When you find yourself to be concatenating strings or writing logic to translate your pages in your GUI layer then you’re probably expressing business logic (business logic doesn’t have to come from business
in case that wasn’t clear).
Another common find in business logic is validation for example because this generally expresses some kind of strict rule that comes from the business domain your application deals with. Validation is a tricky one but the rule is you should do **all** validation in your business logic. To provide a better user experience you can maybe reuse that validation on the client side. In the case of web development you probably will have to duplicate that validation in javascript if you really need it.
Separating these rules into their own layer allows you to reuse the methods and classes you create in the business logic layer, in different parts of your UI or even reuse it in different applications.
By separating this logic it should be easier for you to do some automated testing like unit testing and/or integration testing of that code.
##The third and last layer (tier)
This is typically the UI layer but you could easily use web/WCF services as an interface to your logic. The UI doesn’t have to be a GUI it can also be a CLI (Command-Line Interface) or something. But that is how you interact with the user or external application. The idea is that in this layer you have virtually no logic except for what’s on the screen **everything** else should be handled by your business logic. To clarify this statement: you can show/hide UI elements or add/remove elements to the UI and respond to events triggered by user actions but the data of that response and the processing really belongs in the business logic layer.

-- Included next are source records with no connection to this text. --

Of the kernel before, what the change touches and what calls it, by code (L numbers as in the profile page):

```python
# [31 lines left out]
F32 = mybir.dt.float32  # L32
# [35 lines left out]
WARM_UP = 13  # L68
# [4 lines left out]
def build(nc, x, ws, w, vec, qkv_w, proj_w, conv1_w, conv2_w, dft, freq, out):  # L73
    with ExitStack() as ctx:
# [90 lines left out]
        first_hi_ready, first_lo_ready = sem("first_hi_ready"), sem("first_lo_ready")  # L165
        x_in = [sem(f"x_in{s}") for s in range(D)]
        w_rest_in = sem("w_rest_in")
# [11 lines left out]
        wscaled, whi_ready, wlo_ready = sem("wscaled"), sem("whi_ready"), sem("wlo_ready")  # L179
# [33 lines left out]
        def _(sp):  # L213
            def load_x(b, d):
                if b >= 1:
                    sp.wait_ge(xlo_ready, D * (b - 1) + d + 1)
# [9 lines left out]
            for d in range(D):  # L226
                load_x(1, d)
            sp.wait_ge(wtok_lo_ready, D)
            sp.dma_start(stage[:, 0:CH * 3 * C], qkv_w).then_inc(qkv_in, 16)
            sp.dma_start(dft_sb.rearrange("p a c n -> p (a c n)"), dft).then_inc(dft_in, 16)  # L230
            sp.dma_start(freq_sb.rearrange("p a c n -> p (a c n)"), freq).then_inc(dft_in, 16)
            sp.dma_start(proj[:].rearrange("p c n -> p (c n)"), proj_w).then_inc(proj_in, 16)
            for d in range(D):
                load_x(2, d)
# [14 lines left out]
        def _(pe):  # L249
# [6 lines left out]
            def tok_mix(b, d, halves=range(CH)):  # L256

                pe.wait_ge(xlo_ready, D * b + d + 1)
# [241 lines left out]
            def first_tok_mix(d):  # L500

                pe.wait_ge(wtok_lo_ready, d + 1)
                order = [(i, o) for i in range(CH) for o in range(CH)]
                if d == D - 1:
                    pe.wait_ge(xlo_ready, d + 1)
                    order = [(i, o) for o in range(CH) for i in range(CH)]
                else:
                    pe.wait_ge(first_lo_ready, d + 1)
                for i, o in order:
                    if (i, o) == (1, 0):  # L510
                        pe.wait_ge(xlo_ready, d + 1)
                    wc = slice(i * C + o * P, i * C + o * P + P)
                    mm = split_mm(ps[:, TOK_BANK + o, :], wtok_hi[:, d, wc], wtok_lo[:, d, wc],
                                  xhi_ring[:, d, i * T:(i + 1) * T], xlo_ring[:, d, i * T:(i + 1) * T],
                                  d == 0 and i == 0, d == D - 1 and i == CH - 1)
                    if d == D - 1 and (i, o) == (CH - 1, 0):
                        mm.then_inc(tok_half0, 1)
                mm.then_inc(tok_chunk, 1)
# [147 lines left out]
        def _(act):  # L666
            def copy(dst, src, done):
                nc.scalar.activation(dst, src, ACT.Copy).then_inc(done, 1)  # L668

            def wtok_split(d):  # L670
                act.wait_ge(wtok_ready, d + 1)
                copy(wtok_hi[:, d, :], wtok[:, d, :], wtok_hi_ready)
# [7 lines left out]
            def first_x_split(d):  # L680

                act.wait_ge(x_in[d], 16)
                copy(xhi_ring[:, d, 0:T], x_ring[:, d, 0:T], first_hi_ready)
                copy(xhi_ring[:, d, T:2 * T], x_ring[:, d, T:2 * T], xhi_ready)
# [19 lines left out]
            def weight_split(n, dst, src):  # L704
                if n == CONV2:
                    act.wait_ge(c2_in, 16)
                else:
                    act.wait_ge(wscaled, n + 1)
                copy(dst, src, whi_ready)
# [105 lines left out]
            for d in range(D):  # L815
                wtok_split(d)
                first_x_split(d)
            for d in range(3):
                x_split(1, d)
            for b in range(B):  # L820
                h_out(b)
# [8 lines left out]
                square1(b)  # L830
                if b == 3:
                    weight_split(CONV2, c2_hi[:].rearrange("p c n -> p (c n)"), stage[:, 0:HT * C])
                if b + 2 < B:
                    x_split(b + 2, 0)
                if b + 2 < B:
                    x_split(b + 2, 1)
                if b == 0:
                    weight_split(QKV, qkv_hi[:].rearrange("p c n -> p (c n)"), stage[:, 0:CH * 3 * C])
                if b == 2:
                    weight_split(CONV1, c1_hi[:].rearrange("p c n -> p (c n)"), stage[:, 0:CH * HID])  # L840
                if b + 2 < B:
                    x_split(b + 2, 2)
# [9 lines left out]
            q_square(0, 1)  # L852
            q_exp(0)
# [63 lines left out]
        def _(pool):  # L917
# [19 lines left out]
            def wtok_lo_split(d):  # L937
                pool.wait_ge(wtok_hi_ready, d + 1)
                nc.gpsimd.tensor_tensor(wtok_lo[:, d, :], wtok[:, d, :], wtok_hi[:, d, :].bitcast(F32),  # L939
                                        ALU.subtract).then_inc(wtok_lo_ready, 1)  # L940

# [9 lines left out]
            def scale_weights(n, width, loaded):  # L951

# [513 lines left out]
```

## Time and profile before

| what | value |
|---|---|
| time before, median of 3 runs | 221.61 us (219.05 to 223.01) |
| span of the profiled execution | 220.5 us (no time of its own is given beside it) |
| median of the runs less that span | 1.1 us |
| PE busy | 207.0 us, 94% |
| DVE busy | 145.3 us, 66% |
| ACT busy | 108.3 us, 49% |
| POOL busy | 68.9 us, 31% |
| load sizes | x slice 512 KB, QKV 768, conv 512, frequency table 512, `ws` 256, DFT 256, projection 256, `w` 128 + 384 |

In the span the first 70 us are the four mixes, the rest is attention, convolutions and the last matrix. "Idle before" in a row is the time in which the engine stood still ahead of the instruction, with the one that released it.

The UI layer can talk to both the business logic and data logic layers. If for example you’re getting a category list with just an id and name from the database chances are you won’t need to transform that data so your UI can bind directly to the entities returned by your data layer. But more complex items like an invoice for example will probably need some processing and then it should probably pass through the business logic layer.
This is typically a somewhat harder part of your application to provide tests for although there are some libraries out there that make it easier but still there are easier parts to test in your application.
So that was a quick refresher on what the classic n-tier architecture is about an how it should be structured. I hope you will agree with me into stating that its not that hard and pretty straight-forward to implement, but what I find in the “enterprise” is far from the points mentioned above.
It is a bloody mix of everything everywhere, leaving me thinking -come on guys it’s not that hard-:
*talking to the database => datalayer*
*showing windows/adding UI elements,… => UI layer*
*everything else => business logic*
Failing to abide by the previous simple rules will result in hell freezing over, entire plagues will be released upon the world; to cut a long story short: the world as you know it will seize to exist and turn into complete chaos.
Following the rules should result in less code duplication, an instantaneously easier to maintain codebase and probably more happy successors for when you move on to the next project. It should also give you a higher degree of code reuse.
If there is one thing you should take away from this article then it should be:
**Don’t mix your tiers**
Of course there are a couple of situations when you can diverge from the ideas presented in this post but you should always be able to justify why you break the rule. So you need a good reason to break the proposed architecture and that would probably also warrant a comment so the next guy also knows what’s going on.
The most important part is to separate all non-UI logic out from the UI layer and put it in one of the lower layers.